[git commit] libubacktrace: use -funwind-tables rather than -fexecptions

Carmelo AMOROSO carmelo.amoroso at st.com
Fri Jan 13 09:39:39 UTC 2012


On 04/01/2012 23.36, Mike Frysinger wrote:
> On Tuesday 03 January 2012 11:34:40 Carmelo AMOROSO wrote:
>> On 01/01/2012 0.10, Mike Frysinger wrote:
>>> On Thursday 22 December 2011 13:19:22 Carmelo AMOROSO wrote:
>>>> On 22/12/2011 15.30, Carmelo Amoroso wrote:
>>>>> For backtrace to work is enough to use -funwind-tables
>>>>> instead of -fexceptions.
>>>> 
>>>> Indeed, I'm wondering if -fasynchrous-unwind-tables should
>>>> be used rather then funwind-tables. On my arh SH4 the
>>>> generated code is exactly the same.
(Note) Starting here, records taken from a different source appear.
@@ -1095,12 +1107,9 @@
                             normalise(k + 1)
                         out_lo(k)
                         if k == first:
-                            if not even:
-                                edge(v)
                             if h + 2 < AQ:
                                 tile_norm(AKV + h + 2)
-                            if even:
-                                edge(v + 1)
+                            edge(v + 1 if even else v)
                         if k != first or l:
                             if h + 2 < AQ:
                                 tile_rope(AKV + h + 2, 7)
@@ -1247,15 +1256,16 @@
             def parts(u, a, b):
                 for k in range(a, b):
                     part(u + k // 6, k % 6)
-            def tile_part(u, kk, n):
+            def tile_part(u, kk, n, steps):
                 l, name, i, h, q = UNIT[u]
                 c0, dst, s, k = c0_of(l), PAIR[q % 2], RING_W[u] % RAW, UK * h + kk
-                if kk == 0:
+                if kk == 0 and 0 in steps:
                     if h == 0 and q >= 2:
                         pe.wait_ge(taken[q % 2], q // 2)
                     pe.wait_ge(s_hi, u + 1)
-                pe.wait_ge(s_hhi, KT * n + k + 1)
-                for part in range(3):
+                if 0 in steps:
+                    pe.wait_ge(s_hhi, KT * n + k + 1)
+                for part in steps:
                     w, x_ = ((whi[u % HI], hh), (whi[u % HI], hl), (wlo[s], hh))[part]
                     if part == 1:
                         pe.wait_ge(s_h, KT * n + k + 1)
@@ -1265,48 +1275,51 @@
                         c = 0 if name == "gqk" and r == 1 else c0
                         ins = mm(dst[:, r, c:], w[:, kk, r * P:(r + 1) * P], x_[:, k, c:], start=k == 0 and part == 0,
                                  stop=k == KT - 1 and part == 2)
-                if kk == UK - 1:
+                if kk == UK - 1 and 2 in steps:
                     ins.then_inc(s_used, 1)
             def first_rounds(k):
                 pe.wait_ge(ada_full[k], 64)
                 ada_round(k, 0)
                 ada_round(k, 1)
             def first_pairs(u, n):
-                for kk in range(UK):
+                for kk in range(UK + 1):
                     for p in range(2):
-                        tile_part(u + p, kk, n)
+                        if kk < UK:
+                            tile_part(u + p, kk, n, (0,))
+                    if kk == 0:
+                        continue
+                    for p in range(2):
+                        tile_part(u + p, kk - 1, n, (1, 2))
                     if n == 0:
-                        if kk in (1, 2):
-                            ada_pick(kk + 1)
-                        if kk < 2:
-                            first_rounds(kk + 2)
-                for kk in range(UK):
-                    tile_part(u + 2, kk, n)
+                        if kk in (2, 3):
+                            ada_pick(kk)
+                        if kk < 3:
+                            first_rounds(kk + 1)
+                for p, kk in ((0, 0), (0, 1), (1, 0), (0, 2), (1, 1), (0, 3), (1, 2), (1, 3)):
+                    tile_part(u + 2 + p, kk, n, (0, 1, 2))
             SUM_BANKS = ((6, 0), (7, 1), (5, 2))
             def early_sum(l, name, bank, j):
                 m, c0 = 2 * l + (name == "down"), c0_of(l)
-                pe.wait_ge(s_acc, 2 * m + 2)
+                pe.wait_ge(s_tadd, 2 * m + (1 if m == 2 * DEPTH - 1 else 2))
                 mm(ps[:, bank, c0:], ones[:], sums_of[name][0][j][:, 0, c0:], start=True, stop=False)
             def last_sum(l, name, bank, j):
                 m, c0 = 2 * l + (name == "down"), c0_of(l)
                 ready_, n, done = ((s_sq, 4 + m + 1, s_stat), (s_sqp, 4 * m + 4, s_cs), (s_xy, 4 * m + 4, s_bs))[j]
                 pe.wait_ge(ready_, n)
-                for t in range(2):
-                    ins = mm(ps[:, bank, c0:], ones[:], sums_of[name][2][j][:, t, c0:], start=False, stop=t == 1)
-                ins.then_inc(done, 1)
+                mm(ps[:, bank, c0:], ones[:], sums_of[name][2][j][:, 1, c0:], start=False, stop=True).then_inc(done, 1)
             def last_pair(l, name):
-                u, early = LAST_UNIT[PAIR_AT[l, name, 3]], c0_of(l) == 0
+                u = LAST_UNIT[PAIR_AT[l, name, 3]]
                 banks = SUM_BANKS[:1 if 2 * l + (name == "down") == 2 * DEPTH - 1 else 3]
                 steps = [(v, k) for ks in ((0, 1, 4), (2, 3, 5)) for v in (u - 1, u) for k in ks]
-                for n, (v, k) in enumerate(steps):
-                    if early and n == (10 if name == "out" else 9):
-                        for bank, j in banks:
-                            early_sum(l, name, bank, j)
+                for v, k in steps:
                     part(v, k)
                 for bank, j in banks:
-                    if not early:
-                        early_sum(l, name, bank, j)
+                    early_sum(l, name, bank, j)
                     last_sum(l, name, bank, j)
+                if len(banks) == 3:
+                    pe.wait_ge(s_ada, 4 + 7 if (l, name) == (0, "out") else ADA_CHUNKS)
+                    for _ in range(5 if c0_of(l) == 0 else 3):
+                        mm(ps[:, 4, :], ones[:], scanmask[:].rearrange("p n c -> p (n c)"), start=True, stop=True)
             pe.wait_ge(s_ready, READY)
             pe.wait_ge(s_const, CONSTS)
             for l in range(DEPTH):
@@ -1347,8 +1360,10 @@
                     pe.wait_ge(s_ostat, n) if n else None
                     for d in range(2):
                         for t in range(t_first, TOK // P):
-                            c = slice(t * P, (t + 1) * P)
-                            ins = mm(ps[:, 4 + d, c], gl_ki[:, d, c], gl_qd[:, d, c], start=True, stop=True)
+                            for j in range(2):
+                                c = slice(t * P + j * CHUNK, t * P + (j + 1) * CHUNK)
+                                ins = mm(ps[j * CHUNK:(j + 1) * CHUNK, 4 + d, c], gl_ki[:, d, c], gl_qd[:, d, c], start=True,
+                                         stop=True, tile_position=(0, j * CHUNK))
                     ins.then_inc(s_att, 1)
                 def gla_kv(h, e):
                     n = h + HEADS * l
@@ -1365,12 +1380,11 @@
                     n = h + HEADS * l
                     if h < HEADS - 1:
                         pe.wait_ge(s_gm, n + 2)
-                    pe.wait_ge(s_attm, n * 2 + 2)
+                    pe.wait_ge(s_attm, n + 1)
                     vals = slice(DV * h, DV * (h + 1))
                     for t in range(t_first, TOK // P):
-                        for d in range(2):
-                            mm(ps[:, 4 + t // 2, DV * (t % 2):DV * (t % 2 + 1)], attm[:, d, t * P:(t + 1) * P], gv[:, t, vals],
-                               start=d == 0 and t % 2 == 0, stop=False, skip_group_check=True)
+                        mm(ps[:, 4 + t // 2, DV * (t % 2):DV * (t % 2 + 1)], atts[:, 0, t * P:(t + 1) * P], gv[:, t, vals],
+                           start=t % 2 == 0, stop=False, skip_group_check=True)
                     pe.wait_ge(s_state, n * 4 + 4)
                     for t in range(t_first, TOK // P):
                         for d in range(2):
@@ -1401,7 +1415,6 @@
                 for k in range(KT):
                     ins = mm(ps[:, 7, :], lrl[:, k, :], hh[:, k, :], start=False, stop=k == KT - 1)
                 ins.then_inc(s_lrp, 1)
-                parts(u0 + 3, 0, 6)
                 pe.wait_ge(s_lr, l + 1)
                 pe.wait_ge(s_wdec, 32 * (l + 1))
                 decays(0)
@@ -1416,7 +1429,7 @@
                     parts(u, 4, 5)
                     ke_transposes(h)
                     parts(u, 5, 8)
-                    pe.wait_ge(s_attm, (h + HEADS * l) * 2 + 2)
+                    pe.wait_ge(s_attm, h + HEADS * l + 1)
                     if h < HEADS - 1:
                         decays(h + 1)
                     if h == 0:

I'm not expert of DWARF,
>>>> neither gcc documentation regarding the differences between
>>>> -fexceptions, -funwind-tables or -fasynchronous-unwind-tables
>>>> helped me so much.
>>>> 
>>>> someone else has clearer idea ?
>>> 
>>> for backtrace, we just want unwind-tables, so using that over 
>>> -fexceptions is good (since we don't have to handle exceptions
>>> in this code).  as for the async vs non-async unwind-tables, i
>>> don't know the answer to that.
>> 
>> I've reported here below the extract from gcc manual. Reading it 
>> again, it seems to me that using -fasynchronous-unwind-tables is
>> the best as it's purpose is actually to create the dwarf2
>> information, in the other two cases (-fexceptions or
>> -funwind-tables) it seems to be a side effect.
> 
> glibc seems to prefer -fasynchronous-unwind-tables, so that's
> probably good for us too
> 
> we need -fexceptions if the funcs themselves need to handle
> exceptions.  but if we only want other things to be able to build a
> backtrace across the call, then -fasynchronous-unwind-tables should
> be sufficient. -mike

agreed. I'll commit an update shortly.